Examine collinearity.
Collinearity
Tolerance VIF
x13 0.720 1.389
x17 0.792 1.263
x18 0.890 1.124
Although one of the feature correlations is high, collinearity as an issue is not present as each Tolerance is well above .2 (and each VIF well below 5).
Do a best subset regression to help select a parsimonious model.
Best Subset Regression Models
x13 x17 x18 R2adj X's
1 0 1 0.183 2
1 1 1 0.180 3
0 1 1 0.156 2
0 0 1 0.151 1
1 0 0 0.092 1
1 1 0 0.088 2
0 1 0 0.018 1
The subset regression analysis indicates that x17 is not needed in the model. In fact, adding it reduces \(R^2_{adj}\) by 0.003. The highest \(R^2_{adj}\) for Satisfaction is obtained with x13 and x18 as predictors, 0.183. Dropping x13 to a single predictor model lowers \(R^2_{adj}\) down to 0.151.
Of the three predictor variables, only one is not significantly related to Satisfaction when holding the values of the remaining two variables constant: x17, or Has an attractive interior. Controlling for values of the other two variables, customers are apparently not interested in the attractiveness of the interior as they are to experience an enjoyable atmosphere and tasty food.

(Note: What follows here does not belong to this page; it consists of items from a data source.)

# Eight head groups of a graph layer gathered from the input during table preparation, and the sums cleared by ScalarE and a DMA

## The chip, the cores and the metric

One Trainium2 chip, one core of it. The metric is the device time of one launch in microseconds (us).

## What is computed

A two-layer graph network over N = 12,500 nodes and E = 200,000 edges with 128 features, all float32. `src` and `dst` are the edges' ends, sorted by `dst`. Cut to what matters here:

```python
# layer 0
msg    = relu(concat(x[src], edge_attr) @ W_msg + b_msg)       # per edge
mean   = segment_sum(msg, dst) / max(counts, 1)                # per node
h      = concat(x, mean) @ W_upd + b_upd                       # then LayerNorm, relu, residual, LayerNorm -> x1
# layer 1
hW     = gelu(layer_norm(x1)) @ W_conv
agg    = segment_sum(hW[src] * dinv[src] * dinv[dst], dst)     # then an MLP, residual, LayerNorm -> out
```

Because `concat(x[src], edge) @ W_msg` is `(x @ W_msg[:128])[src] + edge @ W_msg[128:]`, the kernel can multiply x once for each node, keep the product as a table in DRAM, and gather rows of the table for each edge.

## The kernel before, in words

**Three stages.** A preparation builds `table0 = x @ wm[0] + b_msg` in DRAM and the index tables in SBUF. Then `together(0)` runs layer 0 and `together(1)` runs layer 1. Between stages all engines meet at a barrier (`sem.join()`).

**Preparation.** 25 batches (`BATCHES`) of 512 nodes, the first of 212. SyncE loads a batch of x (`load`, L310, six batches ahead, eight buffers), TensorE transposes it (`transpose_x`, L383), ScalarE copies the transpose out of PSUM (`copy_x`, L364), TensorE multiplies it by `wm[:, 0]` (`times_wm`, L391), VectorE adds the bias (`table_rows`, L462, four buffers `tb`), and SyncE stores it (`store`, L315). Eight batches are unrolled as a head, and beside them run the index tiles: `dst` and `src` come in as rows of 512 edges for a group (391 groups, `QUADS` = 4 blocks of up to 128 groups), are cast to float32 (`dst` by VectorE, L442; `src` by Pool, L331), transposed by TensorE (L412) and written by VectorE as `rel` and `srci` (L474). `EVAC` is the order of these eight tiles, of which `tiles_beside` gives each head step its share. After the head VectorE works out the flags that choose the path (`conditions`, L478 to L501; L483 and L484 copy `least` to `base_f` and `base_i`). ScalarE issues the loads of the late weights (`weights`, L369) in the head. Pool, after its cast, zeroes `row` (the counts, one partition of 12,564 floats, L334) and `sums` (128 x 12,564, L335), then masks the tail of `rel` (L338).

How much variation is there of the residuals about the regression surface?
Model Fit
Standard deviation of residuals: 0.907 for 249 degrees of freedom
R-squared: 0.190 Adjusted R-squared: 0.180 PRESS R-squared: 0.159
Given the usual normal distribution of the residuals, the 95% range of variation of the residuals for the response variable is almost four, on a seven point scale. There is little confidence that any one particular value of the response variable for a given customer is close to the value consistent with the model, the fitted value. That is, the model does not appear to accurately predict the response variable.
The value of \(R^2=0.180\) is low, not far from zero. The model does not provide much predictive information using the three variables. The model does not do so much better at understanding the value of Satisfaction than does the null model, the mean of Satisfaction by itself. Still, Fun and Taste of the food appear to exert some influence on Satisfaction.
Consider these three predictor variables to predict satisfaction:
The analysis did not result in a strong understanding of the relationship of fun, attractiveness of the interior, and taste to customer satisfaction. However, there does appear to be some positive relationship between a fun atmosphere and the taste of the food to satisfaction with fun and taste held constant, so those aspects of the customer experience should be a focus for providing an experience that results in a satisfied customer who will provide repeat business. Still, other factors should also be investigated given that the obtained model does not have so much predictive power. Probably not worth investing much money in upgrading attractiveness, but good for management to be aware of the relationship.